### TASK TO COMPLETE
Repeat, line for line, the entries below from the first line to the line containing "z0 = zpad(proj(wX[g], 0))", counting both ends.

### Dataset records

+++

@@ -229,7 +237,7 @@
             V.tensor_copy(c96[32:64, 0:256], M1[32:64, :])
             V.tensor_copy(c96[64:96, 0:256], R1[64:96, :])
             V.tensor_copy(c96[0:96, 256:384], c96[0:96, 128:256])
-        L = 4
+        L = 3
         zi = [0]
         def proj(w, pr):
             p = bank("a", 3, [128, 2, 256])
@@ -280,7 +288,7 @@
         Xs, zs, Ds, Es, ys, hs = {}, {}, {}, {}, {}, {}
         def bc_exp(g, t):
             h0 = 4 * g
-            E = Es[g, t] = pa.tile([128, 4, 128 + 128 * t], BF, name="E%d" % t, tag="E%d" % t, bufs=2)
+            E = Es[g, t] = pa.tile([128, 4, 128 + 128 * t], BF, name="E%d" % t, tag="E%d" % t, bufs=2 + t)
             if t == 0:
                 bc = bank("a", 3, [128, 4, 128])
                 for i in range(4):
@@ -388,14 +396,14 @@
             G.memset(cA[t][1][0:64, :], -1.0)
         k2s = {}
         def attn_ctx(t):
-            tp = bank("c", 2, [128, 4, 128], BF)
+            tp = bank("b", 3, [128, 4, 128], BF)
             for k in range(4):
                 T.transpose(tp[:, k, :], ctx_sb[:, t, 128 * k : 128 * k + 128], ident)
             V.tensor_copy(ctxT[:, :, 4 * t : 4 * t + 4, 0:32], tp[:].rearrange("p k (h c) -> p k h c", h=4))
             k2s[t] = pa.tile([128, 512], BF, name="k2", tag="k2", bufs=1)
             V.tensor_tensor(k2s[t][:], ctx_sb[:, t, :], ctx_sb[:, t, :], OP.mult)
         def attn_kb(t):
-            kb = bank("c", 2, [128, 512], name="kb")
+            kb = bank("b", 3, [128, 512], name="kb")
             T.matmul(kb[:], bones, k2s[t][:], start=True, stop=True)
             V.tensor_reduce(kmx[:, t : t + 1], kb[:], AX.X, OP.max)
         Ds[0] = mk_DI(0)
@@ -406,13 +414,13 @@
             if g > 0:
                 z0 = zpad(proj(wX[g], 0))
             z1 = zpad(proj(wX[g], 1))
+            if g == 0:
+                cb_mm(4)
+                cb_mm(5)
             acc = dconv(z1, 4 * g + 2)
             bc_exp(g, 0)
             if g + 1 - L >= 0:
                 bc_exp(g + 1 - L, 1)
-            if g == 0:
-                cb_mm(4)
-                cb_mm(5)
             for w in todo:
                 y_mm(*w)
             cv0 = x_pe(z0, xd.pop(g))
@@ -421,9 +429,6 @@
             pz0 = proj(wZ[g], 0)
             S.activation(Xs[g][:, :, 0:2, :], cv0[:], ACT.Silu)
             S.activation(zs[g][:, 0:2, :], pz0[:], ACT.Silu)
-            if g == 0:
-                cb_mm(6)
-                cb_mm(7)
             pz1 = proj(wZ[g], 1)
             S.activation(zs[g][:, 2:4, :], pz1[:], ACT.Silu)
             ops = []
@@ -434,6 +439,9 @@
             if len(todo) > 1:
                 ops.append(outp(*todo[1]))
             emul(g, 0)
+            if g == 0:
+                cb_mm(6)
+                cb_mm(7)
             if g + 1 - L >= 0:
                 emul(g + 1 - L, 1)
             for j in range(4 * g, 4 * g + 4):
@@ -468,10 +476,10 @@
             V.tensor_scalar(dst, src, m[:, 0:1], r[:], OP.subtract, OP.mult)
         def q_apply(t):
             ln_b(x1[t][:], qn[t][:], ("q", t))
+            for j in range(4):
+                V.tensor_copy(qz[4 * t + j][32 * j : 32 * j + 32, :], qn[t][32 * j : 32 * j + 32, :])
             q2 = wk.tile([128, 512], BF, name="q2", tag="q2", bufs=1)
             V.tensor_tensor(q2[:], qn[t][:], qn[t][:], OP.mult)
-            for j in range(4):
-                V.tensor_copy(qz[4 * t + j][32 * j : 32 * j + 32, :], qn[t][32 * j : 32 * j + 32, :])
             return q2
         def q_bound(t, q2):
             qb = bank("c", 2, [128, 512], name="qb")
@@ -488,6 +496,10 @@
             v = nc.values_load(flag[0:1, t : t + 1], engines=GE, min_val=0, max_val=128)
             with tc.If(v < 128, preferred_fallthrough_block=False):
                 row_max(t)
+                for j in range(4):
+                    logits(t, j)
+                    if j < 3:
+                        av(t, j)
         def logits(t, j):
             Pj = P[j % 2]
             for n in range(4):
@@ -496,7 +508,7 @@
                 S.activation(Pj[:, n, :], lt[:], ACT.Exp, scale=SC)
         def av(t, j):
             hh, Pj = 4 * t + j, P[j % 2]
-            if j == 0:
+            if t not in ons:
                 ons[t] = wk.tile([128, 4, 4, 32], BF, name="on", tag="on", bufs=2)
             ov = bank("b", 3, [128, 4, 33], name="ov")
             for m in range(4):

+++

### YOUR SOLUTION
@@ -229,7 +237,7 @@
             V.tensor_copy(c96[32:64, 0:256], M1[32:64, :])
             V.tensor_copy(c96[64:96, 0:256], R1[64:96, :])
             V.tensor_copy(c96[0:96, 256:384], c96[0:96, 128:256])
-        L = 4
+        L = 3
         zi = [0]
         def proj(w, pr):
             p = bank("a", 3, [128, 2, 256])
@@ -280,7 +288,7 @@
         Xs, zs, Ds, Es, ys, hs = {}, {}, {}, {}, {}, {}
         def bc_exp(g, t):
             h0 = 4 * g
-            E = Es[g, t] = pa.tile([128, 4, 128 + 128 * t], BF, name="E%d" % t, tag="E%d" % t, bufs=2)
+            E = Es[g, t] = pa.tile([128, 4, 128 + 128 * t], BF, name="E%d" % t, tag="E%d" % t, bufs=2 + t)
             if t == 0:
                 bc = bank("a", 3, [128, 4, 128])
                 for i in range(4):
@@ -388,14 +396,14 @@
             G.memset(cA[t][1][0:64, :], -1.0)
         k2s = {}
         def attn_ctx(t):
-            tp = bank("c", 2, [128, 4, 128], BF)
+            tp = bank("b", 3, [128, 4, 128], BF)
             for k in range(4):
                 T.transpose(tp[:, k, :], ctx_sb[:, t, 128 * k : 128 * k + 128], ident)
             V.tensor_copy(ctxT[:, :, 4 * t : 4 * t + 4, 0:32], tp[:].rearrange("p k (h c) -> p k h c", h=4))
             k2s[t] = pa.tile([128, 512], BF, name="k2", tag="k2", bufs=1)
             V.tensor_tensor(k2s[t][:], ctx_sb[:, t, :], ctx_sb[:, t, :], OP.mult)
         def attn_kb(t):
-            kb = bank("c", 2, [128, 512], name="kb")
+            kb = bank("b", 3, [128, 512], name="kb")
             T.matmul(kb[:], bones, k2s[t][:], start=True, stop=True)
             V.tensor_reduce(kmx[:, t : t + 1], kb[:], AX.X, OP.max)
         Ds[0] = mk_DI(0)
@@ -406,13 +414,13 @@
             if g > 0:
                 z0 = zpad(proj(wX[g], 0))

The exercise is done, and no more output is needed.